JamesB - February 23, 2017 at 6:28pm

I just mean going for good quick politically correct sound bites like this (or Cameron supporting West Ham / Aston Villa) is what makes politicians unpopular need something more tangible like Bernie Sanders.

JamesB - February 23, 2017 at 6:31pm

I don’t remember Gingerbread or Women’s Aid or Government doing anything much for men for the last few decades, part of why MPs seem to lobby the females more at the train stations when I saw them last.

John Smith - February 24, 2017 at 11:08am

Would it not be better to focus energy on those who are failing to uphold truth and justice rather than citicising either mothers or fathers?

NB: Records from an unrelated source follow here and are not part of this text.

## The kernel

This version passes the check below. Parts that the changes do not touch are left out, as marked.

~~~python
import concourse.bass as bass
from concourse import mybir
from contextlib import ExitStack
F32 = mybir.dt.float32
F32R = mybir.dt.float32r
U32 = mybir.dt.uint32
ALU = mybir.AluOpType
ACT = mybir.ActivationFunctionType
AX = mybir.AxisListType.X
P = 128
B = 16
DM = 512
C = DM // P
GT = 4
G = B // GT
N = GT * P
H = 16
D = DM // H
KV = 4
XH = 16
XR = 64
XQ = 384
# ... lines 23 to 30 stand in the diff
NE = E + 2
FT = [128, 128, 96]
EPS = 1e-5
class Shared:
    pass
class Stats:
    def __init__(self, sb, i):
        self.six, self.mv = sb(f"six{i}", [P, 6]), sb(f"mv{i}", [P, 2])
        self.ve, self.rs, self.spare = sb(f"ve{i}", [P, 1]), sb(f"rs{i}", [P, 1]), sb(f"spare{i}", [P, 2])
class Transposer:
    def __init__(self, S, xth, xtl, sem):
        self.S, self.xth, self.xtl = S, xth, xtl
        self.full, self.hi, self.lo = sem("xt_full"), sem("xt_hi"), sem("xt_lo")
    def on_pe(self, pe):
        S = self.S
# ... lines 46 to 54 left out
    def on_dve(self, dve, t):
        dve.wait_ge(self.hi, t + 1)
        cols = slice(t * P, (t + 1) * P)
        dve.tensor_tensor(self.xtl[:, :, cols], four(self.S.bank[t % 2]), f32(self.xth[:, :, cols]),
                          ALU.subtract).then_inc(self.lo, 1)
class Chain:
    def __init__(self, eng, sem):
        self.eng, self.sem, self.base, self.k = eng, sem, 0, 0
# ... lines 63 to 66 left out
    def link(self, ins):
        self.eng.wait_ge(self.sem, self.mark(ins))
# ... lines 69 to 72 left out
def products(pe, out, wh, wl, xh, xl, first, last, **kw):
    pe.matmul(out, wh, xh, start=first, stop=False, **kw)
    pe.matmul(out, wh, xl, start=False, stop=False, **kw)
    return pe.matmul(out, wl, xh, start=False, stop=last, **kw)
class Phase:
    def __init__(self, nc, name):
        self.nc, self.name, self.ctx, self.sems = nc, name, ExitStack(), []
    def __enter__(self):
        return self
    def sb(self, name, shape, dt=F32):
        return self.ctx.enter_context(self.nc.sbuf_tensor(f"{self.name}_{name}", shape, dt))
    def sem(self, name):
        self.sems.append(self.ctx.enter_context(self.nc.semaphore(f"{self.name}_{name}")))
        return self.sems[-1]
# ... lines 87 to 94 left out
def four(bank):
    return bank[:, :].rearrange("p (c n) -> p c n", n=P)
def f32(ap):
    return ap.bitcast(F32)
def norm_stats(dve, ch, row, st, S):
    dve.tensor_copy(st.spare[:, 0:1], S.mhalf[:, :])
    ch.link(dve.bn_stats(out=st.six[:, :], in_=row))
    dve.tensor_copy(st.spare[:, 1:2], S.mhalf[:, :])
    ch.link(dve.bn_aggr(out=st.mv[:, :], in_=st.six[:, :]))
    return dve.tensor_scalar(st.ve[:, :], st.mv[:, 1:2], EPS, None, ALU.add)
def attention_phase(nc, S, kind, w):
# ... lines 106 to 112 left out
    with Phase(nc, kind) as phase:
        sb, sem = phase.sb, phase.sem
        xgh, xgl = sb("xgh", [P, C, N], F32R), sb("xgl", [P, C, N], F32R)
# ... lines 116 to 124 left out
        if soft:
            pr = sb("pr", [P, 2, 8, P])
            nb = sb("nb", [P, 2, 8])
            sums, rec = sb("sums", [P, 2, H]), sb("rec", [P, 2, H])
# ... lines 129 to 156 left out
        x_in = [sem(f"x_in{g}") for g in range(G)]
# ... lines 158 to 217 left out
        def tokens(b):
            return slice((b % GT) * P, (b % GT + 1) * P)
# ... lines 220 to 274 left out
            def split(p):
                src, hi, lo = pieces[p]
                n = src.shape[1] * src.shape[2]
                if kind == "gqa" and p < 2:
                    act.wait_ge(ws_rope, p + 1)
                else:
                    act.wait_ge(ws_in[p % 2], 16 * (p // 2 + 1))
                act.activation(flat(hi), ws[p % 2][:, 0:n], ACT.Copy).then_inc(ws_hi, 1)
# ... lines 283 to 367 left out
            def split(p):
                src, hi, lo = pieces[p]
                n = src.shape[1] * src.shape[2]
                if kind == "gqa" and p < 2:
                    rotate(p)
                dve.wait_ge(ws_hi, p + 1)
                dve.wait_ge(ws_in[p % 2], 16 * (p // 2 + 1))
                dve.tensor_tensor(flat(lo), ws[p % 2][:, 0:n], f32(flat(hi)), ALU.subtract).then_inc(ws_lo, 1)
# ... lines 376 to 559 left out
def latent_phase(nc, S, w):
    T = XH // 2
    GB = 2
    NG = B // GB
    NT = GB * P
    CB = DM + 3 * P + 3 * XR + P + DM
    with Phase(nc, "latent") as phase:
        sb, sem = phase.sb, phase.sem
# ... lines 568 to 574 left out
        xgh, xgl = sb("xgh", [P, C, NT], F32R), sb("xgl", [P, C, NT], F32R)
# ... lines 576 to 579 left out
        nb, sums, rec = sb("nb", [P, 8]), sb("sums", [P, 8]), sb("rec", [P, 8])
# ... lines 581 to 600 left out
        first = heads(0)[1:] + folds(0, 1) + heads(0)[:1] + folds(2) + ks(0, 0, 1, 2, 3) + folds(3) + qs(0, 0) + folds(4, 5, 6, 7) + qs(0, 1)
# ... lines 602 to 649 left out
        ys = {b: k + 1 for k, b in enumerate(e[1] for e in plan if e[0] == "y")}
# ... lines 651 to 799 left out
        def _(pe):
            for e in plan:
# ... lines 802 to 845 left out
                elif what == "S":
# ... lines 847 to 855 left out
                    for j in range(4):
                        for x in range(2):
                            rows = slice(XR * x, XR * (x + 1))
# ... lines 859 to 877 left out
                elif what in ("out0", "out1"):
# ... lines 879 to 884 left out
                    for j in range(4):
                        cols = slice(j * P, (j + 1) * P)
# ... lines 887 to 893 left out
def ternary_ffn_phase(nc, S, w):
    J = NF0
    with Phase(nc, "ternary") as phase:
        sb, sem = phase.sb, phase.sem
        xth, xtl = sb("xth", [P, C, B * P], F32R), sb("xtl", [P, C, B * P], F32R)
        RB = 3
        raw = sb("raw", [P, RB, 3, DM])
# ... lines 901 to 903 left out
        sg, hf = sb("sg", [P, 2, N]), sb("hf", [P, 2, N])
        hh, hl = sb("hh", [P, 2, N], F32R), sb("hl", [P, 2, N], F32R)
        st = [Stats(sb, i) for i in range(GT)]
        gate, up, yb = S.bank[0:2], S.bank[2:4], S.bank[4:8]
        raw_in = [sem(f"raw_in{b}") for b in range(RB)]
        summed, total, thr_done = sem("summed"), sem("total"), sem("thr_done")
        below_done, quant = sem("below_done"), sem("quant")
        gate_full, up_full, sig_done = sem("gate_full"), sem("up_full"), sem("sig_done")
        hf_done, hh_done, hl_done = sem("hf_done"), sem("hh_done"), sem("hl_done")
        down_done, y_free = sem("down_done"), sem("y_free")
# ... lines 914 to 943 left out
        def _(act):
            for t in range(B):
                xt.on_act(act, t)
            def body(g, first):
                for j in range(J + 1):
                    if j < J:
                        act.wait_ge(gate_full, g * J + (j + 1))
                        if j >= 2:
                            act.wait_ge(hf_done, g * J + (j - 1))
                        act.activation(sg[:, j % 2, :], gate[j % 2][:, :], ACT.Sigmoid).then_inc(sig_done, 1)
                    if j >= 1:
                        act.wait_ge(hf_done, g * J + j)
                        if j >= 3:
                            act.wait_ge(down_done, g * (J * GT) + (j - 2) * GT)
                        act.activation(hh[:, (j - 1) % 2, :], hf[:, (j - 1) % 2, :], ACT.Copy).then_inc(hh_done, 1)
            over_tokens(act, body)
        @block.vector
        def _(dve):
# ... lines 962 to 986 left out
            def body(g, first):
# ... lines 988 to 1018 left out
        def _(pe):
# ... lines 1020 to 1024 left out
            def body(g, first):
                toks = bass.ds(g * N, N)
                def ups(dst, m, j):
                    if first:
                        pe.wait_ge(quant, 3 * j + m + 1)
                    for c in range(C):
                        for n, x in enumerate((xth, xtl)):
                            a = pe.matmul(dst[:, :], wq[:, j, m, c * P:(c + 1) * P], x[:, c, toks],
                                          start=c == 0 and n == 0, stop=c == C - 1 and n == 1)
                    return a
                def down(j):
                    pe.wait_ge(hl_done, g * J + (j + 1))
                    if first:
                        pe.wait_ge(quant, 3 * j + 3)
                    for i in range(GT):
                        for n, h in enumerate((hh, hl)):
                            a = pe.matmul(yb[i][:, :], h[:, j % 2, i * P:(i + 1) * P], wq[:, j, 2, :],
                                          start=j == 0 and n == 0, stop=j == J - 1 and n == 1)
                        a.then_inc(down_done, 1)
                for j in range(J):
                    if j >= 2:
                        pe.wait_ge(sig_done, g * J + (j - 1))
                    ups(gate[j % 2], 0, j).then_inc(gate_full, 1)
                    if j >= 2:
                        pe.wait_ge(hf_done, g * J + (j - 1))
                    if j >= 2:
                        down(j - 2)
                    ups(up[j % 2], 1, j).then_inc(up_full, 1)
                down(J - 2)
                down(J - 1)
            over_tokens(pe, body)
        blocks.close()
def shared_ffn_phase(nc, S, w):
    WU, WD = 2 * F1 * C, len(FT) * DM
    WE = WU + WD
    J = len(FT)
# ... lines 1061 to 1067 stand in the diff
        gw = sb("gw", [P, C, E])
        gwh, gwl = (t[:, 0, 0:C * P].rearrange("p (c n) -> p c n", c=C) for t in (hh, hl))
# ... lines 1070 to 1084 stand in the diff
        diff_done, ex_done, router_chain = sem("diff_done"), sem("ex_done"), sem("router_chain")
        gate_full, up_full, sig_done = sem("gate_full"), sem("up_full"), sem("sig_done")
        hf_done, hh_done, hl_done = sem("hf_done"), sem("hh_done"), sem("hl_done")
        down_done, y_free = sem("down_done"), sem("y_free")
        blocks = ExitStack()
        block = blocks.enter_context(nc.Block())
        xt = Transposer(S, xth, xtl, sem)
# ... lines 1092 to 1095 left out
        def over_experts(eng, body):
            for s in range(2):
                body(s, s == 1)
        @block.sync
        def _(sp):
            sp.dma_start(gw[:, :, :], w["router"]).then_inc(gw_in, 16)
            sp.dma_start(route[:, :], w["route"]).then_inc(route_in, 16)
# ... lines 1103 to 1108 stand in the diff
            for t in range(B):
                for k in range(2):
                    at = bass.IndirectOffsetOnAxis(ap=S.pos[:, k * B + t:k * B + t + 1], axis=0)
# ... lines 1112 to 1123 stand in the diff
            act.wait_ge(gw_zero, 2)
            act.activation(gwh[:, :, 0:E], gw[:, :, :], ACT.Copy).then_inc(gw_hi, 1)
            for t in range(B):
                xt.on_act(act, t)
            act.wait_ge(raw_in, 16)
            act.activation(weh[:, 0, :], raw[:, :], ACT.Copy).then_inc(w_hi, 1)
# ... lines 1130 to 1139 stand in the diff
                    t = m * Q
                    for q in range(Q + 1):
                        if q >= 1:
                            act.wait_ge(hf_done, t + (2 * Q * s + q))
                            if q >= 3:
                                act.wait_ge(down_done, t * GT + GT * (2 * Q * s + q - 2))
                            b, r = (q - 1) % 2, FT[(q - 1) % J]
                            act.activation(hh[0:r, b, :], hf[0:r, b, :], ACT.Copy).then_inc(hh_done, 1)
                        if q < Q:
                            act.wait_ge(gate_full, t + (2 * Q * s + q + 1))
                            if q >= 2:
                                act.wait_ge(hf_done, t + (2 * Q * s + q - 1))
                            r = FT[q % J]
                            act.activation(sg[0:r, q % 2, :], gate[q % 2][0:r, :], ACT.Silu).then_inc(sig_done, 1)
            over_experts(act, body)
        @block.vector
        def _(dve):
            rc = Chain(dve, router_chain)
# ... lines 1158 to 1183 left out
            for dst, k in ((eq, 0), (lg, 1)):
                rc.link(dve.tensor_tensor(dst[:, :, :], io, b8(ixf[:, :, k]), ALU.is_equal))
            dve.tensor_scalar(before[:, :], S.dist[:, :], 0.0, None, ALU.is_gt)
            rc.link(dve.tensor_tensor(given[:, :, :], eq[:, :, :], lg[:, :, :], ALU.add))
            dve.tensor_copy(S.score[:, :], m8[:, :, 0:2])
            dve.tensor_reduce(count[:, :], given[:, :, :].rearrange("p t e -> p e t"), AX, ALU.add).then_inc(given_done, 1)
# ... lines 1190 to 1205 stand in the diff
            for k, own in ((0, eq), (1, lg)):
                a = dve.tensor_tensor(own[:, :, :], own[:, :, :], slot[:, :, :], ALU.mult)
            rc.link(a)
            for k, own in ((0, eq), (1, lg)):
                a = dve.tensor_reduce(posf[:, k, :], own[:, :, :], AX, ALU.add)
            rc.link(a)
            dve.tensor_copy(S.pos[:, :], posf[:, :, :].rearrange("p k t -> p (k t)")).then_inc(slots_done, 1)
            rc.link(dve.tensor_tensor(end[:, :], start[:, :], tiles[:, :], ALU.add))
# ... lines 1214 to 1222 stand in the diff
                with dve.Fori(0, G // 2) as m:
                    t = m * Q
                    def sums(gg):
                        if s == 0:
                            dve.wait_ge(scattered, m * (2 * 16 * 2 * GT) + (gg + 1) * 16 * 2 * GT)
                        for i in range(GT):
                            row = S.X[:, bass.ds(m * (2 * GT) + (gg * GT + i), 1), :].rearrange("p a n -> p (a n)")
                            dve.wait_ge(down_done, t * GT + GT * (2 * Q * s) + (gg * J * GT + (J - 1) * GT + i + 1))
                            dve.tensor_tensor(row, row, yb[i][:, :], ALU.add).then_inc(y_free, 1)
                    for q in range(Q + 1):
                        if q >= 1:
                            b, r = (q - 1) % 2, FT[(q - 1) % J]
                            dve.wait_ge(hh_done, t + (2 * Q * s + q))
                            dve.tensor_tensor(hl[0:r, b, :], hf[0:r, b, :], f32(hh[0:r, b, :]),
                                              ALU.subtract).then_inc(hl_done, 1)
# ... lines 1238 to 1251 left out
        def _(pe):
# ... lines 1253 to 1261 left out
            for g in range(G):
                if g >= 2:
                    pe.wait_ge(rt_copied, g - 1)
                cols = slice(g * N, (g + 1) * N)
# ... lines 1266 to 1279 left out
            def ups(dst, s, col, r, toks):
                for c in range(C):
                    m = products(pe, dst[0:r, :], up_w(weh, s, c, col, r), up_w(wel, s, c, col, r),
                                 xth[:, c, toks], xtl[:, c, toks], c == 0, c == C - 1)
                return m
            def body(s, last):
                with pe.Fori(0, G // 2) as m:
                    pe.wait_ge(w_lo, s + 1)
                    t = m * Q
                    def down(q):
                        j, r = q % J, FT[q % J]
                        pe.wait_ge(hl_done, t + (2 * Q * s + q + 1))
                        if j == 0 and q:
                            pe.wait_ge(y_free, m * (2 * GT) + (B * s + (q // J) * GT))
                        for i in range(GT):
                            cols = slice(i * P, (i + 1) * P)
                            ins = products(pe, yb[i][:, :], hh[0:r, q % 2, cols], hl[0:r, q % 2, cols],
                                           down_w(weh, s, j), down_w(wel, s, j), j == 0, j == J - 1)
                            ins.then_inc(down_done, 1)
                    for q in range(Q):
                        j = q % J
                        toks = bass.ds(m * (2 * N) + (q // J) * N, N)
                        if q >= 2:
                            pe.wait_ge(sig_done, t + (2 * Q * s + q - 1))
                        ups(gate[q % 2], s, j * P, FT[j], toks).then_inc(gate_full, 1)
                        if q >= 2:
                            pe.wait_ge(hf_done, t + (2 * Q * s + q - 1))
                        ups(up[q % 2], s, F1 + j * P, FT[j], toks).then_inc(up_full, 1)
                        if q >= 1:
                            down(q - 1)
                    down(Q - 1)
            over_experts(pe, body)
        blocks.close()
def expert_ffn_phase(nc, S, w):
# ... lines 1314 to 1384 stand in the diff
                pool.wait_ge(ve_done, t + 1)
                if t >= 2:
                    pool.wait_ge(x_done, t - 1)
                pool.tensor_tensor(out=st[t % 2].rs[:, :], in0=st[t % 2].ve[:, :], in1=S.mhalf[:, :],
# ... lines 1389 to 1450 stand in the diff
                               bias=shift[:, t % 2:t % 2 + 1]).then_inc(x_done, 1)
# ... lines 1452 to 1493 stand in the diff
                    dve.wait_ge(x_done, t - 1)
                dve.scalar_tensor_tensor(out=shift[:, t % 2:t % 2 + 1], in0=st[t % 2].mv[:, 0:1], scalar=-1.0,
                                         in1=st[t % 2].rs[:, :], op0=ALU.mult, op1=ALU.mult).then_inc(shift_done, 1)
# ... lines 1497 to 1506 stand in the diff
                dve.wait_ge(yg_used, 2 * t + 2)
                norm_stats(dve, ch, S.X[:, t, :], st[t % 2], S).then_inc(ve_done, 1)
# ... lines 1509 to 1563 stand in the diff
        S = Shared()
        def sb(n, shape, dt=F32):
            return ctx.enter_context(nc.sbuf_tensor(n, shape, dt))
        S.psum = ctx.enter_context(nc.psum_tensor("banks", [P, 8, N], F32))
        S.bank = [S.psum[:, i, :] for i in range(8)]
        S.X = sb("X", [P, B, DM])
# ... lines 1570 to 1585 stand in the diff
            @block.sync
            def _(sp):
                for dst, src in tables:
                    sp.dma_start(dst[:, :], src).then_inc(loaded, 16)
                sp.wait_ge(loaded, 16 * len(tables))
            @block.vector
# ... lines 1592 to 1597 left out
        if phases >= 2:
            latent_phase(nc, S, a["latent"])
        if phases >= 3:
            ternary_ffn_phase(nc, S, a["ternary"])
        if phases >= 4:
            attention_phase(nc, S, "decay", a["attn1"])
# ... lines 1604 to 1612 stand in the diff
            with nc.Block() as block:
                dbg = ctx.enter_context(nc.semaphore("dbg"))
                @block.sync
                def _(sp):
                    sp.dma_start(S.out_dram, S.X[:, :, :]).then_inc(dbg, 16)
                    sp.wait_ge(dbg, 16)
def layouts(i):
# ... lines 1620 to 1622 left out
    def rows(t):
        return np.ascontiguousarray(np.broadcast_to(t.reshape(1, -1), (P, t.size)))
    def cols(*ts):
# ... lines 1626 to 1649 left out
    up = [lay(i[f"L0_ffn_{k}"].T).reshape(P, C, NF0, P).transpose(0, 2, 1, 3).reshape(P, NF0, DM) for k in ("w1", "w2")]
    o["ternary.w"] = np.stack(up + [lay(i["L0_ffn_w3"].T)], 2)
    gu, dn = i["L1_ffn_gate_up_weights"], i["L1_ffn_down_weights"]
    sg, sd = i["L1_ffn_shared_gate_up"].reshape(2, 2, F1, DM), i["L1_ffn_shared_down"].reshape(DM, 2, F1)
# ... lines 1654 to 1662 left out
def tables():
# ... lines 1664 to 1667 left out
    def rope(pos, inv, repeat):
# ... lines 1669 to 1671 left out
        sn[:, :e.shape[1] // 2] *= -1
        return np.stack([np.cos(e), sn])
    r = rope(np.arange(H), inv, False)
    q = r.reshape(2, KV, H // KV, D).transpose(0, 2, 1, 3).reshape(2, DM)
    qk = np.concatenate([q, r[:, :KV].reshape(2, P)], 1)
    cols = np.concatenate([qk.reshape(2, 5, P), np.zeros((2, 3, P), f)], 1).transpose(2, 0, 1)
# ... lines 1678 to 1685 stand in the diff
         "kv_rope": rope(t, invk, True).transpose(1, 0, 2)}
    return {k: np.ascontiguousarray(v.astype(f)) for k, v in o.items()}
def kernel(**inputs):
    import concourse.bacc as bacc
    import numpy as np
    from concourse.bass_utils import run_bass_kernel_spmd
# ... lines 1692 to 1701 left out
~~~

the family courts need a policy for manadatory screening by independent psychologists of parents chooosing [bearing in mind culutural differences] for the vindictive, the narcassists, psychopaths domestic abusers and last but not least those on the autism spectrum.

Judges need a tick box check list to make sure they are not missing vital evidence and that they are following the rule of law – heresay evidence – is not evidence and should be discounted.

As I said it is easy to spot most domestic abuse – abusers lie, they make up stories that are on the surface may sound plausible but are incoherent and full of contradictions. Anyone who calls themeselves a professional ought to be able to spot at least a handful in each statement. Abusers never stop attacking the other parent, the venom gets worse not better.. there is never any self doubt… they blame the other parent for all their woes. Anyone who cares about their children would never make the other parent homeless or peniless or denigarte the other parent in any way. Of course every parent including mother should be allowed to criticse the parenting of the other parent or raise child protection issus.

Innocent parents – can either prove their parenting okay or apologise and that for mentally well ajusted poepole it that. For the abuser or those on the autistic spectrum, an apology is not enough.. they need revenge…

Its quite easy to spot abusers… if professionals want to – [as long as they themselves are not co-dependents, narcassist, psychopaths or have PTSD] so you fathers rights groups do you want to help sort the system for everyone or just play victim

JamesB - February 24, 2017 at 12:05pm

You sound like a lawyer. There is a problem, lets have more lawyers seems to be your approach.

I think we need less findings of fact on the balance of probability, not more.

It is better to take something bad away then to replace it with something also bad. Which I suggest is what you propose. Under your proposal my ex FIL would have had me labled as an autistic person with personality disorder including traces or narcissism, elements of controlling behaviour and emotionally unstable, etc. etc. and that’s just one side of me as Susan Boyle would say.

The point is, name calling in court is a waste of time and money and on the balance of probability you could probably pick most peoples personalities apart enough to stop them seeing their children and indeed we have too much of that already.

As it stands I see them. I would not if I had to pretend to be nice to a psychologist or judge to be evaluated on if I should be allowed to see them. It should be a right rather than something you have to qualify for.

I had lawyers winding me up enough without your proposed solution which would mean they do that even more turning the court into even more of a pantomime as you suggest. Is that what you want? Because that’s what’ll happen! Well, given your approach it would. Don’t get rid of one wrong to replace it with another.

JamesB - February 24, 2017 at 12:09pm

re:
an autistic person with personality disorder including traces or narcissism, elements of controlling behaviour and emotionally unstable, etc. etc.

No, I am not those things, but have been called those and many more by many people and lets try and leave name calling at the door. I am not talking about real DV, just the made up kind which is over 99% of what is discussed in family court.